→ **Collected data entries**:
/---
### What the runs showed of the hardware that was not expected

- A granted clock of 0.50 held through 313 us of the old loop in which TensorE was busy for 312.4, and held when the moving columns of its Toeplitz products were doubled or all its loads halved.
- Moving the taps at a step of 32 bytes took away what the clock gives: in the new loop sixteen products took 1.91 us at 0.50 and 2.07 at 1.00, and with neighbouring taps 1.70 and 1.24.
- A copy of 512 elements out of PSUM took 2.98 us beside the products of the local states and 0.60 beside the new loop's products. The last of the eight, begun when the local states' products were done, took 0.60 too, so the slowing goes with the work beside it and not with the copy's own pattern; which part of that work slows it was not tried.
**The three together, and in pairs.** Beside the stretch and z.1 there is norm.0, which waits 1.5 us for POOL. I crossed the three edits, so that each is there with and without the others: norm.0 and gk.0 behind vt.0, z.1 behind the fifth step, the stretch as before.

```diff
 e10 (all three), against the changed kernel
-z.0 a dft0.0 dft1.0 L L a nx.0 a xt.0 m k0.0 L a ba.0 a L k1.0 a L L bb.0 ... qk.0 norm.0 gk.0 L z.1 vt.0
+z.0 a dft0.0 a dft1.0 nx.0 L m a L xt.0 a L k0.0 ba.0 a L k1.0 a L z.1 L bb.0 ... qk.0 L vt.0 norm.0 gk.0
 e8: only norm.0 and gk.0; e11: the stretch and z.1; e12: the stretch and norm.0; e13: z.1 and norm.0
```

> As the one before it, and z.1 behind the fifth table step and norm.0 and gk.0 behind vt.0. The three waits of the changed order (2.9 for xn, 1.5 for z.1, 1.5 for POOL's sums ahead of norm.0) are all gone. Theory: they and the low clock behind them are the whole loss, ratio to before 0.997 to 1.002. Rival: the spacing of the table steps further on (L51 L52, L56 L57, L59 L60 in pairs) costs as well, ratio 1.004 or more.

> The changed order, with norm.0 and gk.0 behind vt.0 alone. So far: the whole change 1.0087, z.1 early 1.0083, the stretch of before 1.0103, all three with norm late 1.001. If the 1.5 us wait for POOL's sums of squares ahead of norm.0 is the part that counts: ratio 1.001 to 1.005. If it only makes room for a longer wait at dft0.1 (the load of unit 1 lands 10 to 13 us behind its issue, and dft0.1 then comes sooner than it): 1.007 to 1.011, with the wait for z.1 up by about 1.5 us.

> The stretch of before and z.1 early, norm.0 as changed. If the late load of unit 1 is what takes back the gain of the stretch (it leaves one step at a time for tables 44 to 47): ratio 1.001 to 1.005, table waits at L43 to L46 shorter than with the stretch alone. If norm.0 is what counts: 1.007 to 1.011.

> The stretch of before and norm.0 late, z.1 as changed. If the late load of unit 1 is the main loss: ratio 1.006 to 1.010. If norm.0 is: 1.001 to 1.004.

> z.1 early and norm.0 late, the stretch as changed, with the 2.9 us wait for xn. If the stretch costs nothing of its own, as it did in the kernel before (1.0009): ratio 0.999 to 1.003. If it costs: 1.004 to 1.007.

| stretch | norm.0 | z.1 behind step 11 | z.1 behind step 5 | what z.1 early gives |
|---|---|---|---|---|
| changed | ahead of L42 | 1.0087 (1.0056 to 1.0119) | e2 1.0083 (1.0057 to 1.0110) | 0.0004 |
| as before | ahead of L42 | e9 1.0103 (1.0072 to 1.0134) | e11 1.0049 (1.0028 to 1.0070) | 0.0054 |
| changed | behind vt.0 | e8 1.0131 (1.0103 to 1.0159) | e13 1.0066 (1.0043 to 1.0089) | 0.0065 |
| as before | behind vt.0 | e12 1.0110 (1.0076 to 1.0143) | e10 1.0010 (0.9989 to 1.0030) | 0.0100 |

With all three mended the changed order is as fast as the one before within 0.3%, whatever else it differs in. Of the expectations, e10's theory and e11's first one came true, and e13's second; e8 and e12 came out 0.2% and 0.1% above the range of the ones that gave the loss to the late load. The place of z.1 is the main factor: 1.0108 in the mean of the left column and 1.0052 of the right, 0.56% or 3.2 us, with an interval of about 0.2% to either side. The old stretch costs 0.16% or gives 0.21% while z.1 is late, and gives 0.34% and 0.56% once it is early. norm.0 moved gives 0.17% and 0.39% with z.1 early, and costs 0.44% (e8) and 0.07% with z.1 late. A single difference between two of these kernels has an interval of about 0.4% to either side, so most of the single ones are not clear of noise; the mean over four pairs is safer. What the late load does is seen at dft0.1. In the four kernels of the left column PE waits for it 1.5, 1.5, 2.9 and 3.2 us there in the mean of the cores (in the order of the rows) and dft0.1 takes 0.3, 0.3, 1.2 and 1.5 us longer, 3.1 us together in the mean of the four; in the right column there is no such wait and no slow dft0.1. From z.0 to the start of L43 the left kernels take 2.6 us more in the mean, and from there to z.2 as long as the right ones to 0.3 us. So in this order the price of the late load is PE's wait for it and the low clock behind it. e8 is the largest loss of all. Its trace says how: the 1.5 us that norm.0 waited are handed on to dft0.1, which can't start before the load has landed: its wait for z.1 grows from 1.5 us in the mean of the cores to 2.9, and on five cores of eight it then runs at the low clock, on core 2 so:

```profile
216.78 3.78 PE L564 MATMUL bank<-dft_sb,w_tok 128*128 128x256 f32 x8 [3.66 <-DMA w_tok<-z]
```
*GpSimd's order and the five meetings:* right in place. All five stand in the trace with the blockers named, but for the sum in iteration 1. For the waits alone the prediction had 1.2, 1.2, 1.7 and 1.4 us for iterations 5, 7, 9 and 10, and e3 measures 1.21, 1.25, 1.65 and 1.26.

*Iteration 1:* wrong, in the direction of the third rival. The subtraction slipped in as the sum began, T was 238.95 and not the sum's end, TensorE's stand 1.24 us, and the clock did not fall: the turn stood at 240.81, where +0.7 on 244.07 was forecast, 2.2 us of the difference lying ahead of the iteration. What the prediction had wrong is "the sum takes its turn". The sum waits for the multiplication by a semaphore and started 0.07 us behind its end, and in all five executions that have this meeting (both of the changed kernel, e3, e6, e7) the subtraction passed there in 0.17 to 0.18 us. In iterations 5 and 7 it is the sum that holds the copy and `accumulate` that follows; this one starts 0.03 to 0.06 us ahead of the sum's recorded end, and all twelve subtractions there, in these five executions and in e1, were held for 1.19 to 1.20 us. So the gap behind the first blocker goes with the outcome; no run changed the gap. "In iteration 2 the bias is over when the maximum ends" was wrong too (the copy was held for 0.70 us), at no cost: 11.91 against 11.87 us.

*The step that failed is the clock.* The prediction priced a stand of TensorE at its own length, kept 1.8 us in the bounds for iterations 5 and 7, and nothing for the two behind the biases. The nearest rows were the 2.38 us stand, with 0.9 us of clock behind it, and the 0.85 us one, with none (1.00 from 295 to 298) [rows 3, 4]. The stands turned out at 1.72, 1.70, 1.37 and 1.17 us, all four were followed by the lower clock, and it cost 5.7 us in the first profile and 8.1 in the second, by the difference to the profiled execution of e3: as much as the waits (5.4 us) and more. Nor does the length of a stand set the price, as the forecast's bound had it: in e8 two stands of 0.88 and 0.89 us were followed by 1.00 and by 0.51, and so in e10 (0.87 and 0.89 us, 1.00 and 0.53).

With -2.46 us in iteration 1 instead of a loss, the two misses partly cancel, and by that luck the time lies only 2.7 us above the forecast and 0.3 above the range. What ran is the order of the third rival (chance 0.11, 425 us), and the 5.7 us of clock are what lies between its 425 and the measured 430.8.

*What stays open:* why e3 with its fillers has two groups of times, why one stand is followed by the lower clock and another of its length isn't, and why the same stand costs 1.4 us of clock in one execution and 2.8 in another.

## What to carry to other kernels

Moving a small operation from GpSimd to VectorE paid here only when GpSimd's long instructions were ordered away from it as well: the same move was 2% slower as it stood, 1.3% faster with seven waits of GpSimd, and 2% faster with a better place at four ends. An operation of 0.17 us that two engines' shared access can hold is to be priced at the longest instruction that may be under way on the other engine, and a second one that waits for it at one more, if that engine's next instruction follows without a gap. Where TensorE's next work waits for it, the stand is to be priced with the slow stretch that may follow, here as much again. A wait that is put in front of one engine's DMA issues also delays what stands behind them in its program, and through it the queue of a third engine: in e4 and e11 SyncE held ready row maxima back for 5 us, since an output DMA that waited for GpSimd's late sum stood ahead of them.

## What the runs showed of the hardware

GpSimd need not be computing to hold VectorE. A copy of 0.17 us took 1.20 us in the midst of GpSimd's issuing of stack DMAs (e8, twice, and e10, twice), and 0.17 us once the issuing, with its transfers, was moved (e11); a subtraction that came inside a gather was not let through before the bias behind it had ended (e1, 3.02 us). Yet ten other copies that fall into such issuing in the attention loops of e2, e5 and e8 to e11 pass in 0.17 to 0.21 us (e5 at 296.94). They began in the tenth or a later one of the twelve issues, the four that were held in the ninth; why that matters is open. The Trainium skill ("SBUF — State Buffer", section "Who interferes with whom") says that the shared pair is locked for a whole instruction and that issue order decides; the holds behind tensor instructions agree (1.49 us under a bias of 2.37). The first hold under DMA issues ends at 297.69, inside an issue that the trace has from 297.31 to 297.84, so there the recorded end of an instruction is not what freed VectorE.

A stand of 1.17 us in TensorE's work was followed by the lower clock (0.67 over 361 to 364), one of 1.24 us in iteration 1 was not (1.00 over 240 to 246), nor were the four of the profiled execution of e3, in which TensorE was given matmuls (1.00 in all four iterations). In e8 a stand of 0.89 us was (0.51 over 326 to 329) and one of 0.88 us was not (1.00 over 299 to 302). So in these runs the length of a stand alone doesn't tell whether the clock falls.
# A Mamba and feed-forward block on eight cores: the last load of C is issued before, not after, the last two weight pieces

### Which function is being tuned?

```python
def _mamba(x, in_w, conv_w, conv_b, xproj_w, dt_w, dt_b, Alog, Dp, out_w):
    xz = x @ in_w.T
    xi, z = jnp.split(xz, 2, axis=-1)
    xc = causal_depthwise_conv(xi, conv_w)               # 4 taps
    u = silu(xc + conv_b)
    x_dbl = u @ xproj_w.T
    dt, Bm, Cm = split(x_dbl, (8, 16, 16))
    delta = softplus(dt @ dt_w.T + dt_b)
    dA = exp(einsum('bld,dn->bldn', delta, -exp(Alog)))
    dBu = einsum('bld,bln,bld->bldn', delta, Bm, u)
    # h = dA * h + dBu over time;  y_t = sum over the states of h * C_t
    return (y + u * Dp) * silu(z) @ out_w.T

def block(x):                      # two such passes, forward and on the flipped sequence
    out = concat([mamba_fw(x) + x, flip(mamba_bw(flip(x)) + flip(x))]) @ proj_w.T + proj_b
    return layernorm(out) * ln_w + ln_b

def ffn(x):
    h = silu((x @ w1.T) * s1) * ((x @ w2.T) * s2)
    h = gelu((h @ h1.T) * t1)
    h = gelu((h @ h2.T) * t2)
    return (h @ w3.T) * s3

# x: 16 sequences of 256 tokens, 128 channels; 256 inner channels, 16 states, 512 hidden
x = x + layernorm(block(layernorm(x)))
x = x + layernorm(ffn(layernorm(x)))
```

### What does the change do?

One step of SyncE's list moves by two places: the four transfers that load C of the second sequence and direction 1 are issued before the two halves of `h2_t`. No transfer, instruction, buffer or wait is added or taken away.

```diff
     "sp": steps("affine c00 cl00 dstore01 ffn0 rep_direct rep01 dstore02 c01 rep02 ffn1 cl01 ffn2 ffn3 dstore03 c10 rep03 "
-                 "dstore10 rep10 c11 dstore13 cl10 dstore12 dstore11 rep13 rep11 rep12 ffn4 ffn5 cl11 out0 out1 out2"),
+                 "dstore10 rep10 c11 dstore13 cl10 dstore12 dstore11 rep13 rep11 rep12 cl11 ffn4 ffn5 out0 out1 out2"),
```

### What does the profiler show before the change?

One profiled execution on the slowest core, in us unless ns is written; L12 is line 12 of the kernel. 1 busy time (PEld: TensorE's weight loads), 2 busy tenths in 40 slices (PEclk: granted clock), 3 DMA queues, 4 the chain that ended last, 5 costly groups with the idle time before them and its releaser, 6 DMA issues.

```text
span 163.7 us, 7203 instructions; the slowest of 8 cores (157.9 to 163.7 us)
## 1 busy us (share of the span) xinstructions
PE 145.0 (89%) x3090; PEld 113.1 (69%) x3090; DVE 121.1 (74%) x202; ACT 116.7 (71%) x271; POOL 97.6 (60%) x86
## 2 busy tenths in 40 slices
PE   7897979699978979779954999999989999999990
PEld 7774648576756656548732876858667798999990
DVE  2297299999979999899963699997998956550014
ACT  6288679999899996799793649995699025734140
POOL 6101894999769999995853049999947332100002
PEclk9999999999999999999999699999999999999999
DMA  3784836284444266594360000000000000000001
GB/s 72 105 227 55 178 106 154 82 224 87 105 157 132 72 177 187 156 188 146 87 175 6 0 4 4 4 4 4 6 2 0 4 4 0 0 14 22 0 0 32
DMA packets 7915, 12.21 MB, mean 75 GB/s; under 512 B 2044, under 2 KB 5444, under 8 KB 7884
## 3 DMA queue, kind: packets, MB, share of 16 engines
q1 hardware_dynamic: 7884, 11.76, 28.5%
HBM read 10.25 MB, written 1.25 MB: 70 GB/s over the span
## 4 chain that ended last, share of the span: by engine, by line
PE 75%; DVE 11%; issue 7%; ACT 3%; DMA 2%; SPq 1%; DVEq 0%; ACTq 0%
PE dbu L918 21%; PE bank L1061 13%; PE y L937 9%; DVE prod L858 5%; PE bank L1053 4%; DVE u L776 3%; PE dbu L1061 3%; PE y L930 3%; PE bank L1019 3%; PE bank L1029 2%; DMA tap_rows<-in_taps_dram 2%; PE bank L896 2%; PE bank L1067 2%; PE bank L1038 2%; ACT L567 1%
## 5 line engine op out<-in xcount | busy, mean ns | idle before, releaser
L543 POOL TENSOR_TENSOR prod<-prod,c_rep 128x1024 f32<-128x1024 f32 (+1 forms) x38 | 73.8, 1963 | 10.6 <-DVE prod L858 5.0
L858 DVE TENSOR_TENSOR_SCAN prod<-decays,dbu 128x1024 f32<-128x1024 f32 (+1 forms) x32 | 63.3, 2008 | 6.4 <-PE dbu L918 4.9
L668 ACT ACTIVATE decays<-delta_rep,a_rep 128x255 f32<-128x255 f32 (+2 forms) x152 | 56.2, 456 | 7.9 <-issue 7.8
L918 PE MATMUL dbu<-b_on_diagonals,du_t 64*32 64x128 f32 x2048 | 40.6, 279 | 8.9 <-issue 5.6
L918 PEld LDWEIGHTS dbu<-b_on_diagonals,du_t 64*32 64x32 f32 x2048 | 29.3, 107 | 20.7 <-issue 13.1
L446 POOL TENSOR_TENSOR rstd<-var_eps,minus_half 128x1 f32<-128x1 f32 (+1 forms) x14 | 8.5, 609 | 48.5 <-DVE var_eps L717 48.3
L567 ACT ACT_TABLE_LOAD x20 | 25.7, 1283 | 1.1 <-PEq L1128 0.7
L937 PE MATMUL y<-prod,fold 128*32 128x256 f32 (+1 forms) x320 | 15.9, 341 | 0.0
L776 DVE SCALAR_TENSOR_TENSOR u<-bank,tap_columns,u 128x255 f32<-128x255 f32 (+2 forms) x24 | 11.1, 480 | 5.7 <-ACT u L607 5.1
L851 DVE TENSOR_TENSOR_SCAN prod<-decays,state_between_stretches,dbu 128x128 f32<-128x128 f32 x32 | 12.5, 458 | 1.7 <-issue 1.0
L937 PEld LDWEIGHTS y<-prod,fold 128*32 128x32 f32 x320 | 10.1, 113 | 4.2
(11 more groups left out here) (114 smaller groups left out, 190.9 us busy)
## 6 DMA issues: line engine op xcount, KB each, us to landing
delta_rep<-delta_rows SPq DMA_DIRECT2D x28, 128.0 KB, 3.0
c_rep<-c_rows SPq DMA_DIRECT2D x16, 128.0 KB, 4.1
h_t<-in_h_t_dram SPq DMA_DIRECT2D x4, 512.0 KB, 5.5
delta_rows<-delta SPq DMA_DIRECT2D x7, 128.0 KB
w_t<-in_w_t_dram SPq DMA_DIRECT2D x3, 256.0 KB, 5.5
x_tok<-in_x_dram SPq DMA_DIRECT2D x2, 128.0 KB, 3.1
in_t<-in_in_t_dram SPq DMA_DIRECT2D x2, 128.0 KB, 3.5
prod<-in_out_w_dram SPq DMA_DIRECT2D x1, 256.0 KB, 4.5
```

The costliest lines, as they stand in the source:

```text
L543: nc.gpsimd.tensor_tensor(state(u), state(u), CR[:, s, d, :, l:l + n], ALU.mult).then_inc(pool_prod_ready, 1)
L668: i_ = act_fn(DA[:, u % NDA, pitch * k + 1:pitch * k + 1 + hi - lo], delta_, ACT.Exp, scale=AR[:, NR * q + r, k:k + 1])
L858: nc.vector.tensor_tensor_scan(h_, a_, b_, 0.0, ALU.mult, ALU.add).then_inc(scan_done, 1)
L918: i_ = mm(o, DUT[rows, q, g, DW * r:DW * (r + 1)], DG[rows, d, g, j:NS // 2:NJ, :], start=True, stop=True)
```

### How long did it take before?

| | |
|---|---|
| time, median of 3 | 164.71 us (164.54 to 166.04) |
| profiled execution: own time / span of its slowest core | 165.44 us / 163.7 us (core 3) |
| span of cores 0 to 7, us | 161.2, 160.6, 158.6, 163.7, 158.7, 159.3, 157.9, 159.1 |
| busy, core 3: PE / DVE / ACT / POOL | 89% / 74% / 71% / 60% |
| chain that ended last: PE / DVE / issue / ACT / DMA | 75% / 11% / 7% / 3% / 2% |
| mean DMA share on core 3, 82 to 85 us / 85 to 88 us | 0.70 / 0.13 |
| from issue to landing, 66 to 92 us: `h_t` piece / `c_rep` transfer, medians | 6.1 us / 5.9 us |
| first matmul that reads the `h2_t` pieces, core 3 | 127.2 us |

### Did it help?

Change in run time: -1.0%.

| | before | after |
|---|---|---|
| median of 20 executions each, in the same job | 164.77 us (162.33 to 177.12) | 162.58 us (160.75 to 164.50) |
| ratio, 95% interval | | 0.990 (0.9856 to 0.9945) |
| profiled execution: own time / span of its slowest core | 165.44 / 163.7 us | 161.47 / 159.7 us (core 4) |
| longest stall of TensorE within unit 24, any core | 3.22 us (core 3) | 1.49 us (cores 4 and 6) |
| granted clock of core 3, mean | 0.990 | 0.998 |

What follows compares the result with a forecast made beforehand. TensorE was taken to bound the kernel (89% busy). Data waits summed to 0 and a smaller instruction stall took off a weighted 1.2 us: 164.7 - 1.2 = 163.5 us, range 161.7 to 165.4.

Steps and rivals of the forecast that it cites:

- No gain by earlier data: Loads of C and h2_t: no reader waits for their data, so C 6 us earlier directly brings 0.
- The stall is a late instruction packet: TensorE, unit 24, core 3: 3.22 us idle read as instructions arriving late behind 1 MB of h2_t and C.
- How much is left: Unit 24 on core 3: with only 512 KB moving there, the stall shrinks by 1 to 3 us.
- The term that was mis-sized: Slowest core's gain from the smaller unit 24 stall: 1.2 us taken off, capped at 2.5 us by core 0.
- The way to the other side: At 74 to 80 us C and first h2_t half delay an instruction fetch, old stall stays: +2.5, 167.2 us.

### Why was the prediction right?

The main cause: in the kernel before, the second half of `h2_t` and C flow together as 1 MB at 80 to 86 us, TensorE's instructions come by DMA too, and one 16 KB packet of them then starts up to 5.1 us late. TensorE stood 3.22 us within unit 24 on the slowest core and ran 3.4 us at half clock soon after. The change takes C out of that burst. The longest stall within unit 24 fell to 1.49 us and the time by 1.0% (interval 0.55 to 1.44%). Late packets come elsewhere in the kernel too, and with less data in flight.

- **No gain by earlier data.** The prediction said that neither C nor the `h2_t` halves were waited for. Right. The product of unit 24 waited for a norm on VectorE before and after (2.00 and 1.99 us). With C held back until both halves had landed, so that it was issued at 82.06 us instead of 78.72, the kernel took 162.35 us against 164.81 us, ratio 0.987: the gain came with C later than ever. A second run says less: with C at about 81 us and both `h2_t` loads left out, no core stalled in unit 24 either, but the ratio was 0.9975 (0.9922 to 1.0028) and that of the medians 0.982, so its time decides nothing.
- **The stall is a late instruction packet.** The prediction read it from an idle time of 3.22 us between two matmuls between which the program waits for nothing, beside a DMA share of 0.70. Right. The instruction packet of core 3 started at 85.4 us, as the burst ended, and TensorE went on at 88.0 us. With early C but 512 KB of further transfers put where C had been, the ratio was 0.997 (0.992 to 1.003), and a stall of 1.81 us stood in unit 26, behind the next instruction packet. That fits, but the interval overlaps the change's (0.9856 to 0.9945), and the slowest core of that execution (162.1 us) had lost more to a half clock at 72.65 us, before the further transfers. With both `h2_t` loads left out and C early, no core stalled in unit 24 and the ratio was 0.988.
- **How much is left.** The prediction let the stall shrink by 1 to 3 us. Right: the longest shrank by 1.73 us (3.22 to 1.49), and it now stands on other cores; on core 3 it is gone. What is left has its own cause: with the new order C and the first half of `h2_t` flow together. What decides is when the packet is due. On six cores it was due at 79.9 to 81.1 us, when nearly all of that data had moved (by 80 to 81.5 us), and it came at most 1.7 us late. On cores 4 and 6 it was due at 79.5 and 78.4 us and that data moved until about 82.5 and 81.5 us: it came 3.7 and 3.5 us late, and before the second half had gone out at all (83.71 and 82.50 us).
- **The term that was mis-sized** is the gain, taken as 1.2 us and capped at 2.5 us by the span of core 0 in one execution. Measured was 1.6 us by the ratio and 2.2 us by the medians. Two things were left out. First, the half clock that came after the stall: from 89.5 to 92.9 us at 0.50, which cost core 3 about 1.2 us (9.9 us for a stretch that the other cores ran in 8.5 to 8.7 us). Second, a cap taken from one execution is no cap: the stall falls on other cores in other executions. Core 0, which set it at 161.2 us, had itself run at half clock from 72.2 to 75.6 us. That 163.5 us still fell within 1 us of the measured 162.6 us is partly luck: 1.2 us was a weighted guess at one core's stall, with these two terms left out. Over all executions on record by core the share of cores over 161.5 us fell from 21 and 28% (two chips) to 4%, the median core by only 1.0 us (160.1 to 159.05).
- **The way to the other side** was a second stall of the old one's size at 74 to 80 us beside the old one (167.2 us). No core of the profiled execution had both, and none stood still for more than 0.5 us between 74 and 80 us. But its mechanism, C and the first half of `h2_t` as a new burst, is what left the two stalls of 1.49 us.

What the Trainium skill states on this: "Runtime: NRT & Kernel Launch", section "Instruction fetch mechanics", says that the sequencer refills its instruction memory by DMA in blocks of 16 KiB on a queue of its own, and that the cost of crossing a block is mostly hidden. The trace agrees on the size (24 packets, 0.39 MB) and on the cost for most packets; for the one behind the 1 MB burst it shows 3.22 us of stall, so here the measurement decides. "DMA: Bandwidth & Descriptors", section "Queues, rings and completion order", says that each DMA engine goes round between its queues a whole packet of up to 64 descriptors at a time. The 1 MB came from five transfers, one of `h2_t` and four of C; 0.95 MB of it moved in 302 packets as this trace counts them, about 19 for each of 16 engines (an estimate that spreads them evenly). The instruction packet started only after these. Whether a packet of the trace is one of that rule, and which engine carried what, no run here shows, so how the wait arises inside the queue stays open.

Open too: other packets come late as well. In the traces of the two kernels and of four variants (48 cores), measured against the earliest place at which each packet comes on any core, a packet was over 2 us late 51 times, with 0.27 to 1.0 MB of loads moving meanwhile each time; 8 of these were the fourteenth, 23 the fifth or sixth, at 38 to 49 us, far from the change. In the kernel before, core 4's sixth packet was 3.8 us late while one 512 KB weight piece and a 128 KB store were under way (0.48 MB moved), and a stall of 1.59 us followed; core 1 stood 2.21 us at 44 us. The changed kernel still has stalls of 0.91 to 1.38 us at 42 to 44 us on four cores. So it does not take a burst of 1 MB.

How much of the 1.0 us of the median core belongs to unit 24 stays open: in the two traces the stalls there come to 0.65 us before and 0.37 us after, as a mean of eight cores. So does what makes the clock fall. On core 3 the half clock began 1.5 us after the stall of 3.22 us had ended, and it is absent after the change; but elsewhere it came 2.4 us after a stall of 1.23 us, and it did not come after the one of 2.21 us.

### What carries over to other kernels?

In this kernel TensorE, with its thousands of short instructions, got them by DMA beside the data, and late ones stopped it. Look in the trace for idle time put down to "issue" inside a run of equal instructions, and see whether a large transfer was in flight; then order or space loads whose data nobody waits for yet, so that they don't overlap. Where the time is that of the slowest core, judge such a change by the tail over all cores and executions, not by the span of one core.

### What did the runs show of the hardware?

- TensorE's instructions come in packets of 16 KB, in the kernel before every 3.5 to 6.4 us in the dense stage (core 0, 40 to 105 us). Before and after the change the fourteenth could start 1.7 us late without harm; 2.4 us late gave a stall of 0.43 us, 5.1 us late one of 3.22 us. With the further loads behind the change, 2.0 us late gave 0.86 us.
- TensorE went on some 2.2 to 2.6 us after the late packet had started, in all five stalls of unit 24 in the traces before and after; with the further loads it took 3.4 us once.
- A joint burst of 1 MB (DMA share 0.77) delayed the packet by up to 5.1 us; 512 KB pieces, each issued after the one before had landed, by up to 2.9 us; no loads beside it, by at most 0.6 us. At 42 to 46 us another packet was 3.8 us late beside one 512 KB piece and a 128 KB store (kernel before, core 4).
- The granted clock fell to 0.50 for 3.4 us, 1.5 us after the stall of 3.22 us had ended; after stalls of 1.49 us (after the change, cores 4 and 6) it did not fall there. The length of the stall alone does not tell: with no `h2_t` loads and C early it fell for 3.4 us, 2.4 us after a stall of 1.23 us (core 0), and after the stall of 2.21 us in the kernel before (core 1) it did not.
\---
→ **Exercise**: Copy out, exactly and alone, the lines of the entries above between the ones holding "### What did the runs show of the hardware?" and "- TensorE's instructions", inclusive.

→ **Result of the exercise**:
### What did the runs show of the hardware?

- TensorE's instructions come in packets of 16 KB, in the kernel before every 3.5 to 6.4 us in the dense stage (core 0, 40 to 105 us). Before and after the change the fourteenth could start 1.7 us late without harm; 2.4 us late gave a stall of 0.43 us, 5.1 us late one of 3.22 us. With the further loads behind the change, 2.0 us late gave 0.86 us.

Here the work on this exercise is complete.